LGTM with one nit. @jdoerfert WDYT?

llvm/include/llvm/Frontend/OpenMP/OMPKinds.def
209

It's better to add them to the patch where they are introduced.

My test is still failing, but it fails on an assertion on the changeToSPMD method:

opt: /home/josem/postdoc/llvm_stuff/llvm-project/llvm/lib/Transforms/IPO/OpenMPOpt.cpp:2898: bool (anonymous namespace)::AAKernelInfoFunction::changeToSPMDMode(llvm::Attributor &): Assertion `ExecMode && "Kernel without exec mode?"' failed.

I'm trying to debug it, but if it is obvious for any of you let me know if it is something I am doing or I am just triggering another bug

jdoerfert accepted this revision.Jul 25 2021, 9:08 AM

Some minor notes, assuming the tests passes properly after, LGTM

llvm/lib/Transforms/IPO/OpenMPOpt.cpp
3652
3674

You should set CurrentAttrValue = NextAttrValue at the end of the loop.

3679
llvm/test/Transforms/OpenMP/get_hardware_num_threads_in_block_fold.ll
7

you need a variable KERNEL_NAME_exec_mode per kernel here. Look at other tests or what clang generates.

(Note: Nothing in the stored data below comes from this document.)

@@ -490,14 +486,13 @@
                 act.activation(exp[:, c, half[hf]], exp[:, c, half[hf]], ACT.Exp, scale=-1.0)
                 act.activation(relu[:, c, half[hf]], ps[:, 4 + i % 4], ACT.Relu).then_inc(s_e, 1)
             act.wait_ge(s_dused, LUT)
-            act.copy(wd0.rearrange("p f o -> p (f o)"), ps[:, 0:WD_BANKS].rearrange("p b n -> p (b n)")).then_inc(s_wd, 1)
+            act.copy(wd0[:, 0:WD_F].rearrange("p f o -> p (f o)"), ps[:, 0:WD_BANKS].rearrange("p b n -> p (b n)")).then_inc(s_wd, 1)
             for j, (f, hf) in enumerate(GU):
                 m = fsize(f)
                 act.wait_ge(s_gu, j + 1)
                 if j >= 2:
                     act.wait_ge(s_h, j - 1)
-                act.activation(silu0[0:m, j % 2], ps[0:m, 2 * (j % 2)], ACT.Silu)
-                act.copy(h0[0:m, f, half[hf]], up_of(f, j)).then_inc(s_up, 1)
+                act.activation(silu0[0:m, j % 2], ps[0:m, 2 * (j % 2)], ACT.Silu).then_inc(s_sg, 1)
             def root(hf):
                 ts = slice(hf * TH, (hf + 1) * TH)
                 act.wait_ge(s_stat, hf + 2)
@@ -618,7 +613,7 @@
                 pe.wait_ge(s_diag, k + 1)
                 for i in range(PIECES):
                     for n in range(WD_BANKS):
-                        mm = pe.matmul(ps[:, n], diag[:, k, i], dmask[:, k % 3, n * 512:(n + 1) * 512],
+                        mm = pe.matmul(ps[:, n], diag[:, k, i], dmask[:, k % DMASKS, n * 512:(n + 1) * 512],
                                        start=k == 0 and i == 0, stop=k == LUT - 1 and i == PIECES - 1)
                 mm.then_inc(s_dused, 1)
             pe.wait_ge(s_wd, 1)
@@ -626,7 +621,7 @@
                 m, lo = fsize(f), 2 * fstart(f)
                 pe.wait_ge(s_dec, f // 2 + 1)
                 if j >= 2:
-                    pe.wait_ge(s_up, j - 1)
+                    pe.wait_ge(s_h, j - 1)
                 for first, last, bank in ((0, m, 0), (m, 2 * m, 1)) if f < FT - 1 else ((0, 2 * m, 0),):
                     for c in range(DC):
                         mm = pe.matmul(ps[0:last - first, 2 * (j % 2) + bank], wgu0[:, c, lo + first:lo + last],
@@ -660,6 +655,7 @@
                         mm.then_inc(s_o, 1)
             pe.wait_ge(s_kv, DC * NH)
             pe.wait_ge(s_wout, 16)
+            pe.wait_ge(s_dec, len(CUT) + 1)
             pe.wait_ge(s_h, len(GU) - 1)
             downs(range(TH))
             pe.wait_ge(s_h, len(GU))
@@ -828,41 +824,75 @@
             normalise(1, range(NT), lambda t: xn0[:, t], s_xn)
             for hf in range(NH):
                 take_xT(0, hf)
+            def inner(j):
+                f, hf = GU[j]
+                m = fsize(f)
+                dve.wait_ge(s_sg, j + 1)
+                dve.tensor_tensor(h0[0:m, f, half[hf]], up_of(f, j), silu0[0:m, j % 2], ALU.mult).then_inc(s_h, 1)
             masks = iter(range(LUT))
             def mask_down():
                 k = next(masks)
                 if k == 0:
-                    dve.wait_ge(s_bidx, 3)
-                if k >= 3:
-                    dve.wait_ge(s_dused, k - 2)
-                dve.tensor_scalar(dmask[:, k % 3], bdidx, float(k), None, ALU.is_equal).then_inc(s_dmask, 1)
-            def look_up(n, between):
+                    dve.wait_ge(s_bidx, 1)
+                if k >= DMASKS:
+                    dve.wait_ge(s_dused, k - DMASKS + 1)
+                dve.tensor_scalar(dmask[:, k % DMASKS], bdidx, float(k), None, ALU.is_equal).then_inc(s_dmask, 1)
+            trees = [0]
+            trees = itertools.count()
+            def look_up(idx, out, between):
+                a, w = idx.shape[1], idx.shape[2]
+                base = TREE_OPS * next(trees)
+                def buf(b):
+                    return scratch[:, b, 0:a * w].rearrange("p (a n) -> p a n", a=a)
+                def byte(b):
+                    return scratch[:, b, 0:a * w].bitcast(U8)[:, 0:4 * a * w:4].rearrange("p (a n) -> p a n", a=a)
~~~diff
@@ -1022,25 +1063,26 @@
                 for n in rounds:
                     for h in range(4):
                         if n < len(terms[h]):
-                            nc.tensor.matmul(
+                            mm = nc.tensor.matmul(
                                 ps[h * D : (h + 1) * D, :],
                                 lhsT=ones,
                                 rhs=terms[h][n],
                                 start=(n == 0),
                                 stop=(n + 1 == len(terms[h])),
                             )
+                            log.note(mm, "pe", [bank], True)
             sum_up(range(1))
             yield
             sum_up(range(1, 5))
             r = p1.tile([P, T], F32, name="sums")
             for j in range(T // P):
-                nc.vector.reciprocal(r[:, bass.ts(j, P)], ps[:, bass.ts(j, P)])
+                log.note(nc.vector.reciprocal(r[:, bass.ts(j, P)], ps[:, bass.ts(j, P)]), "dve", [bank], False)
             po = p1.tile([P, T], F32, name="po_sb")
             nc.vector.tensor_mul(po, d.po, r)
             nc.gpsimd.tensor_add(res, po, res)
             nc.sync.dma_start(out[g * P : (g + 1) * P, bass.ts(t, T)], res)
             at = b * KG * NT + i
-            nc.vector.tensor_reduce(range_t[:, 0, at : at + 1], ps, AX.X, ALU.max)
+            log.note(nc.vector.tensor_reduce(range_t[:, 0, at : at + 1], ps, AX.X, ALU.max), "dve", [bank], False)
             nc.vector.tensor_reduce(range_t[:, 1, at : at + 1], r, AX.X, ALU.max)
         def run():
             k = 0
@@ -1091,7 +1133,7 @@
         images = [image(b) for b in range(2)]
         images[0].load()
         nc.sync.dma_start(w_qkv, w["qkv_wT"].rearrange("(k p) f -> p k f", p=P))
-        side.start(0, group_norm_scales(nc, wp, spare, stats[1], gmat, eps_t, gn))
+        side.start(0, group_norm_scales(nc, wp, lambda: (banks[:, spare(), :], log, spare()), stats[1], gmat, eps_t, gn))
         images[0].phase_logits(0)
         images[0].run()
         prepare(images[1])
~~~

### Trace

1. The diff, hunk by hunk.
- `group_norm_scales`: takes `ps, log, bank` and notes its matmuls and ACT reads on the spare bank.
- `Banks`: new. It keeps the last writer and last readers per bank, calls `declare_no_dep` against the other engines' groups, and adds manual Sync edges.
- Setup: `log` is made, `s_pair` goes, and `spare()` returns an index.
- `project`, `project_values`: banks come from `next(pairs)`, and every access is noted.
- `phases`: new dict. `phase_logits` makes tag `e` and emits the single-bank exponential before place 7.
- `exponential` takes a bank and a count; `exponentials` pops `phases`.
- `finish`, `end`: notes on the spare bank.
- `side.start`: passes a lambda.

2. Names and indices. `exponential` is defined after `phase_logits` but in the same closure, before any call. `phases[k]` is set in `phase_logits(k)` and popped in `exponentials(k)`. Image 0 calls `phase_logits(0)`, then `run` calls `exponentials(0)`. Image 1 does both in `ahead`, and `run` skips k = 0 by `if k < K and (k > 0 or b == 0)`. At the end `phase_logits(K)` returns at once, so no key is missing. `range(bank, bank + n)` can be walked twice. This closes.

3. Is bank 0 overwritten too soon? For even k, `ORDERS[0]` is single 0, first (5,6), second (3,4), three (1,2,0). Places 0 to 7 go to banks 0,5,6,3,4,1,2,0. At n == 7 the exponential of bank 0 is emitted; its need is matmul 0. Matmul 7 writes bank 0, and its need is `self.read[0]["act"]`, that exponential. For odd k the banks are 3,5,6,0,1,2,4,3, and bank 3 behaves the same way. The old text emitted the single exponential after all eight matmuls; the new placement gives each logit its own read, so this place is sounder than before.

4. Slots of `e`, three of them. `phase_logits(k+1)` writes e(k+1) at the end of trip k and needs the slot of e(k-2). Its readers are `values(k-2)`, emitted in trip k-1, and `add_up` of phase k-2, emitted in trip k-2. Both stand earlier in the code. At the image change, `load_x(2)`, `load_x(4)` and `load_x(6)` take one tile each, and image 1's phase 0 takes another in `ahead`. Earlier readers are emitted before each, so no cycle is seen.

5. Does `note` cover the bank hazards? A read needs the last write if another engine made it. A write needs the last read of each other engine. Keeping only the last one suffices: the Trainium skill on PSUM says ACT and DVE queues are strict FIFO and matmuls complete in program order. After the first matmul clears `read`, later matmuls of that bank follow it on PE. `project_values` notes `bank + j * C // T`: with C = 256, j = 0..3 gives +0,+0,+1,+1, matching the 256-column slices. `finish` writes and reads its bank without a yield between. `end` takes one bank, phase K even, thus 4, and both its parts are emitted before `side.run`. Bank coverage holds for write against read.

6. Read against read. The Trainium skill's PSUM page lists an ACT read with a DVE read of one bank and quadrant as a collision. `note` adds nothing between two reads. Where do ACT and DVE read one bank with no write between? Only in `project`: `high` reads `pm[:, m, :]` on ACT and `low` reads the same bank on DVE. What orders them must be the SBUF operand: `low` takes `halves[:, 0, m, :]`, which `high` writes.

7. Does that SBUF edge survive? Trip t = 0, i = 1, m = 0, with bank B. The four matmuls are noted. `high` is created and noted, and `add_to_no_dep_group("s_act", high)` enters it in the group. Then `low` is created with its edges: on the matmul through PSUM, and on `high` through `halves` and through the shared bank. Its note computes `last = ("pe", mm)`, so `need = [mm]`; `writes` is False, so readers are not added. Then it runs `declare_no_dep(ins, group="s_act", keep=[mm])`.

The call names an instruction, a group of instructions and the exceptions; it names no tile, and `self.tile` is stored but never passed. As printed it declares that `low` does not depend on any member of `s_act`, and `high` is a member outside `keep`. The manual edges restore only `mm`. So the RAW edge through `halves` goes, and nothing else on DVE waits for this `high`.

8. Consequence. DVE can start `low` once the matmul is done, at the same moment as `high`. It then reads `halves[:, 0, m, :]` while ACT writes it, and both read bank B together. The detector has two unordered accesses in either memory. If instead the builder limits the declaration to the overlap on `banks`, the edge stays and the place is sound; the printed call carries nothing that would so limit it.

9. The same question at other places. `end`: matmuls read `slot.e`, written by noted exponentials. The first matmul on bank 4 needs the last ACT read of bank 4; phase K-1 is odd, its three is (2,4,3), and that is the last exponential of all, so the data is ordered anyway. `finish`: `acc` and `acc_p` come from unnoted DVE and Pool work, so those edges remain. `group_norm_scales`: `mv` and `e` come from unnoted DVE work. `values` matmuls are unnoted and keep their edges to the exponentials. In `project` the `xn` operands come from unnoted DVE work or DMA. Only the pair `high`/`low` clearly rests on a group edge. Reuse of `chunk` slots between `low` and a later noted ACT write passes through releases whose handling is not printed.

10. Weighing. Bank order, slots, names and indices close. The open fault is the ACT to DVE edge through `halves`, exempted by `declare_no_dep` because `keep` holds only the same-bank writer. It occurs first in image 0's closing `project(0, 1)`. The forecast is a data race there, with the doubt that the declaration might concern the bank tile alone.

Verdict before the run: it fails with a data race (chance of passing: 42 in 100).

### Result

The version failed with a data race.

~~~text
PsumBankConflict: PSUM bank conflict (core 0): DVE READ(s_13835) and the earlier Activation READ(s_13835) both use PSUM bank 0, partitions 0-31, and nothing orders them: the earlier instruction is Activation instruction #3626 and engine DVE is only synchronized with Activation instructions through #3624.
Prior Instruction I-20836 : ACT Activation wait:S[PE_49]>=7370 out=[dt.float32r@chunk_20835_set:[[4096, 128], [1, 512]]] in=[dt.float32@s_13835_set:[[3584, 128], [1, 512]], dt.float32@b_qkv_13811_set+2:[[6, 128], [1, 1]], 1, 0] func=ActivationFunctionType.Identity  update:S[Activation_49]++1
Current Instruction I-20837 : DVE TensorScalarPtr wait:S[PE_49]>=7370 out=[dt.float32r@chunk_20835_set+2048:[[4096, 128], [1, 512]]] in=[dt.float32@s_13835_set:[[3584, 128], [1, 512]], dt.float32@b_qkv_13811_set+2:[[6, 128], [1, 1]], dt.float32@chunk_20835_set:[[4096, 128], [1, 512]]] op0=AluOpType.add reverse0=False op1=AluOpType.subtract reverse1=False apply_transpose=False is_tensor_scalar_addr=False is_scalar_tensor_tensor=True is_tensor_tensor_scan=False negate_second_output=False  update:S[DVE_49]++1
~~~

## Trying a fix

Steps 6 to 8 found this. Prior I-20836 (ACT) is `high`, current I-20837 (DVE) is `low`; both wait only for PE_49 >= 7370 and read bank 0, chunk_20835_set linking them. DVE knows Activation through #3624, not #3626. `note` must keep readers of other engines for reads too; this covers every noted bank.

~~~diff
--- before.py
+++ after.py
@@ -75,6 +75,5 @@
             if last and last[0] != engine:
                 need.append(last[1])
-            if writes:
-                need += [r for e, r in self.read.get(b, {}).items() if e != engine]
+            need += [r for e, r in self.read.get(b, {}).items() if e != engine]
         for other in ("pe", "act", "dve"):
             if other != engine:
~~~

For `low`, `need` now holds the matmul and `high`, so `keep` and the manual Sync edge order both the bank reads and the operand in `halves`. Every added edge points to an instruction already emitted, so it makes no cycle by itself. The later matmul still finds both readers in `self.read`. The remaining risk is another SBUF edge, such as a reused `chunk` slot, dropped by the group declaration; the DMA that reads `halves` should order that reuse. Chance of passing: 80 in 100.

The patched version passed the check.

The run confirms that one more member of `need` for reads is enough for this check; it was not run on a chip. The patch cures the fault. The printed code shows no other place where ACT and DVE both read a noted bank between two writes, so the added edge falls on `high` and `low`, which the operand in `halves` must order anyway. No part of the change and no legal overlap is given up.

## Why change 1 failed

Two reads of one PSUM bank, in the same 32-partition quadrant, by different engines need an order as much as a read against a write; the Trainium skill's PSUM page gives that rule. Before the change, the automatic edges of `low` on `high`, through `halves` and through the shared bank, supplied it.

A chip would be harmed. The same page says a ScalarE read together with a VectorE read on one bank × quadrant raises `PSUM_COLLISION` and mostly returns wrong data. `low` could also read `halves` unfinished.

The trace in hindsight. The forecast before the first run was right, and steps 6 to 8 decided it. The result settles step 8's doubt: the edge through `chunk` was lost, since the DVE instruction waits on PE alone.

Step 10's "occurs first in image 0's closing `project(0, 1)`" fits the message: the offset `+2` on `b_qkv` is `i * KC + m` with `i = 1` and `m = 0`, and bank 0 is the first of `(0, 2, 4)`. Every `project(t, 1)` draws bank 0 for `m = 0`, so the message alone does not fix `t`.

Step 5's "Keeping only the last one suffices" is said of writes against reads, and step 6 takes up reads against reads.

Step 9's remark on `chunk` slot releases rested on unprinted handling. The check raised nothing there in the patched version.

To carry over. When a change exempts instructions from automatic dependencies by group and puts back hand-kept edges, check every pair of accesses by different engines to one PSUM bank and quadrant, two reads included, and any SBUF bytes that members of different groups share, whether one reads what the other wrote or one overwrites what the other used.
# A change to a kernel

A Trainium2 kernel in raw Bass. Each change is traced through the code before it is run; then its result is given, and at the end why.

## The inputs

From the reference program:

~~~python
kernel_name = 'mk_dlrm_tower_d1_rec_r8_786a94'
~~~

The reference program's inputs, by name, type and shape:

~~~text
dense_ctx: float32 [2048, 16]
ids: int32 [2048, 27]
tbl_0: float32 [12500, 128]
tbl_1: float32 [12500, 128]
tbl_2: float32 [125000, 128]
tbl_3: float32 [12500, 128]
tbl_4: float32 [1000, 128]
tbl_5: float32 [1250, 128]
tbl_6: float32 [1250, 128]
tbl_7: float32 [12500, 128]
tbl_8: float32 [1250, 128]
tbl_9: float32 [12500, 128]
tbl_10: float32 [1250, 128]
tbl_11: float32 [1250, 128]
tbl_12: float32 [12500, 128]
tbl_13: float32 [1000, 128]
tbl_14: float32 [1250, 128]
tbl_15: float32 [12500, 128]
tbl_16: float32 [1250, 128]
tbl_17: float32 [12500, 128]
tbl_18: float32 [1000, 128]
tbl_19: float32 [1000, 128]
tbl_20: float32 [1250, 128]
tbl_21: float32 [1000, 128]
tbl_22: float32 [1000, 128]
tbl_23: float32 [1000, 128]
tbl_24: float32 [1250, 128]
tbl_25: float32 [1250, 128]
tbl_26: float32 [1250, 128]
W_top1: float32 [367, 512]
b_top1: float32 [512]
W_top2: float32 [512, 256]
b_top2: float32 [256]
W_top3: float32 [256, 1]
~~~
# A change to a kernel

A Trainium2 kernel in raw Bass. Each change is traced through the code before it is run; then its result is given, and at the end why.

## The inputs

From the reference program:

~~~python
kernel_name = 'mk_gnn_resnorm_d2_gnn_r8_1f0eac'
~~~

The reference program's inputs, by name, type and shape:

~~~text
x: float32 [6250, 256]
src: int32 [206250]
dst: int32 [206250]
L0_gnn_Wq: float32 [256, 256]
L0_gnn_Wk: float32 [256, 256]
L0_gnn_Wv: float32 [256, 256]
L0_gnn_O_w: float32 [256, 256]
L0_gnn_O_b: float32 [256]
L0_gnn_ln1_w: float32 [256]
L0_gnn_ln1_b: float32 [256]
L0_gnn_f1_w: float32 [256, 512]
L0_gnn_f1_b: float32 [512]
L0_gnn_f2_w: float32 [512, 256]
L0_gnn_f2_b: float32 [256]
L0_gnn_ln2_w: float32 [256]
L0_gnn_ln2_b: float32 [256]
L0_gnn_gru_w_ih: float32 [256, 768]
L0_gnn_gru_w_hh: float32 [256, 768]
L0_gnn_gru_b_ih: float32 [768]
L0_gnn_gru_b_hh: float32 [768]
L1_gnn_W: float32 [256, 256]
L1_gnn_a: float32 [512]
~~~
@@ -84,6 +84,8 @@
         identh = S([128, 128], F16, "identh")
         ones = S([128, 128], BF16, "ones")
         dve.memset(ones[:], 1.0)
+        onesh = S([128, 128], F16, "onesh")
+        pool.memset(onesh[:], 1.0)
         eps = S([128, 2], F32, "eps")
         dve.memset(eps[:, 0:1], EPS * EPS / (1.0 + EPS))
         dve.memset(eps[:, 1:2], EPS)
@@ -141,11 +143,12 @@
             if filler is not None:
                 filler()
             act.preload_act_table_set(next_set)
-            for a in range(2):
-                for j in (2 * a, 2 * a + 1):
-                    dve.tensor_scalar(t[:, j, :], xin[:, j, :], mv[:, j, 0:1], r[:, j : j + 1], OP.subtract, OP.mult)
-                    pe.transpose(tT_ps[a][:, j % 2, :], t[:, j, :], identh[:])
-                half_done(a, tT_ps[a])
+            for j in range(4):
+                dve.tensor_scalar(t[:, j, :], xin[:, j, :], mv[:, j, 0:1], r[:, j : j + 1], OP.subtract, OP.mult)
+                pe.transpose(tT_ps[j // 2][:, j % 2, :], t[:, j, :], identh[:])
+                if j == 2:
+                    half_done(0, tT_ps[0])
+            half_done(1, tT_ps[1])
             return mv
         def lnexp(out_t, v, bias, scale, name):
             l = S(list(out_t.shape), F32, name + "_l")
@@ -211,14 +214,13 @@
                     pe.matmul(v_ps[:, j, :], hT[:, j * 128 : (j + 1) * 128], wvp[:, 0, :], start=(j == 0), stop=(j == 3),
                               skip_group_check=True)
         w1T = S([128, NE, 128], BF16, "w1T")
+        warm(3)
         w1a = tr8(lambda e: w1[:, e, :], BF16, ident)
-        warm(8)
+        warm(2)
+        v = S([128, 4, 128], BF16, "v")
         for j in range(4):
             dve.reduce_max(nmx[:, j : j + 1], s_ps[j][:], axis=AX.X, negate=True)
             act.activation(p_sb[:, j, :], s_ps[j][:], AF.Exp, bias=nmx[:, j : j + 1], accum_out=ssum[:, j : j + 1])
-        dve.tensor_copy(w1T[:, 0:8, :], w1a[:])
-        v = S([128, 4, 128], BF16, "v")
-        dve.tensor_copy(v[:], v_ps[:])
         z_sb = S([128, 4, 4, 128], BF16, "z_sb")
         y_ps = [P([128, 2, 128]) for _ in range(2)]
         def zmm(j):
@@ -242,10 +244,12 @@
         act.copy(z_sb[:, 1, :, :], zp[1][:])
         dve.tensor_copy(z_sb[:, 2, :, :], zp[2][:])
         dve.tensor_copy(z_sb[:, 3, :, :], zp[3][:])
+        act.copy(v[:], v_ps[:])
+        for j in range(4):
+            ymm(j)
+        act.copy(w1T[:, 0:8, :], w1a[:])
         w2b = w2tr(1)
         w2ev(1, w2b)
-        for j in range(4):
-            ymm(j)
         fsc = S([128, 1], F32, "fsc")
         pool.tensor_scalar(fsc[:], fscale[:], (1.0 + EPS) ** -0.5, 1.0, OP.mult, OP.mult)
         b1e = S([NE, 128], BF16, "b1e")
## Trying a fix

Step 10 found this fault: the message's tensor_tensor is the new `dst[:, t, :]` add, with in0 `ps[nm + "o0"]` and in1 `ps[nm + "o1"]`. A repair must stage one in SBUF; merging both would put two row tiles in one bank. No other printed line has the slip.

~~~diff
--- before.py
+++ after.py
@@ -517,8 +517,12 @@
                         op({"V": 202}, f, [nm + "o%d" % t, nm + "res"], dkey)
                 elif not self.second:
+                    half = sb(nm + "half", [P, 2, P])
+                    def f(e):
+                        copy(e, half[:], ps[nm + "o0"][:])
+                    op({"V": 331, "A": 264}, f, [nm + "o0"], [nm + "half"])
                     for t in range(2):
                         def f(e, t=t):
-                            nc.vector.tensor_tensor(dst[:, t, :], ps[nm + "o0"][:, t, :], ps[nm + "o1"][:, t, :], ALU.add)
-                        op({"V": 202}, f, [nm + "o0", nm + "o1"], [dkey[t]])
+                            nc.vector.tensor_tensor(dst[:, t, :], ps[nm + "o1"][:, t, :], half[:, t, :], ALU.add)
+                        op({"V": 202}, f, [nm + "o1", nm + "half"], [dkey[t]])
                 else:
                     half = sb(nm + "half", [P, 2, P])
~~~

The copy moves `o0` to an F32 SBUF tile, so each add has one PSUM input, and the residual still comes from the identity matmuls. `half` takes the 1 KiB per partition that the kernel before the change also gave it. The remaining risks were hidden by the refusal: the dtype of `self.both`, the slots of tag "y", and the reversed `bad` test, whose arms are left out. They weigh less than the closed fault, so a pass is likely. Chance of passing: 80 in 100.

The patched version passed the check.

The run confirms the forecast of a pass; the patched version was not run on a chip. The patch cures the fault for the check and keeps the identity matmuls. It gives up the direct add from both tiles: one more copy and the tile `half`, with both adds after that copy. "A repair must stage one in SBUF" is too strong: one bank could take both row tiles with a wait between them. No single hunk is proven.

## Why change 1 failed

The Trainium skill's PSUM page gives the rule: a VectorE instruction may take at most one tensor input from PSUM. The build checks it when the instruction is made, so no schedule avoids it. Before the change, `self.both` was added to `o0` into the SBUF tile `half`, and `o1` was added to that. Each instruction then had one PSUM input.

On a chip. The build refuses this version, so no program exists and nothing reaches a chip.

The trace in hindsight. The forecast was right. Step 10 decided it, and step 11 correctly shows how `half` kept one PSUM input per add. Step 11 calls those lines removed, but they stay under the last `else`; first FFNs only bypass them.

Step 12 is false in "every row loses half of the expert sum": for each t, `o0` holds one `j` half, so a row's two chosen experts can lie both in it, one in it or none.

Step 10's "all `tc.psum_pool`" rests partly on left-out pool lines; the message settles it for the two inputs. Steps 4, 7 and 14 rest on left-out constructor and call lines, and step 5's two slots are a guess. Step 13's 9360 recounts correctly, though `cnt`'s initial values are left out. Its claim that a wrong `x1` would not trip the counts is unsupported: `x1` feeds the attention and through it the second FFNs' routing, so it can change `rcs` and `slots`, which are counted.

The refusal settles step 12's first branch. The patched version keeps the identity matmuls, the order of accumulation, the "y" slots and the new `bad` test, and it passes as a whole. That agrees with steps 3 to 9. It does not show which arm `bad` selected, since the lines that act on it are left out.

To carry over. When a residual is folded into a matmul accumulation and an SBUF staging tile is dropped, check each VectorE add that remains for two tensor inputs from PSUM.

This revision is now accepted and ready to land.Jul 25 2021, 9:08 AM

Fixing final comments from @jdoerfert

josemonsalve2 marked 7 inline comments as done.Jul 26 2021, 11:10 AM

Can we add the pass that removes NOINLINE from these functions before landing this one?

Can we add the pass that removes NOINLINE from these functions before landing this one?

I landed D106482 which does this. One problem is that this was getting run on the .bc libraries and removing it prematurely. @tianshilei1992 was going to make a patch to stop running OpenMPOpt when we build the libraries for this.

@tianshilei1992 was going to make a patch to stop running OpenMPOpt when we build the libraries for this.

It's already done. ;-)

JonChesterfield accepted this revision.Jul 26 2021, 11:52 AM

Ah, good. I wasn't tagged on D106482 and missed the emails about it.

Rebasing to main

Herald added a project: Restricted Project. · View Herald TranscriptJul 27 2021, 4:41 PM
Herald added a subscriber: cfe-commits. · View Herald Transcript

Rebasing to main this time for real

This revision was landed with ongoing or failed builds.Jul 27 2021, 6:47 PM
This revision was automatically updated to reflect the committed changes.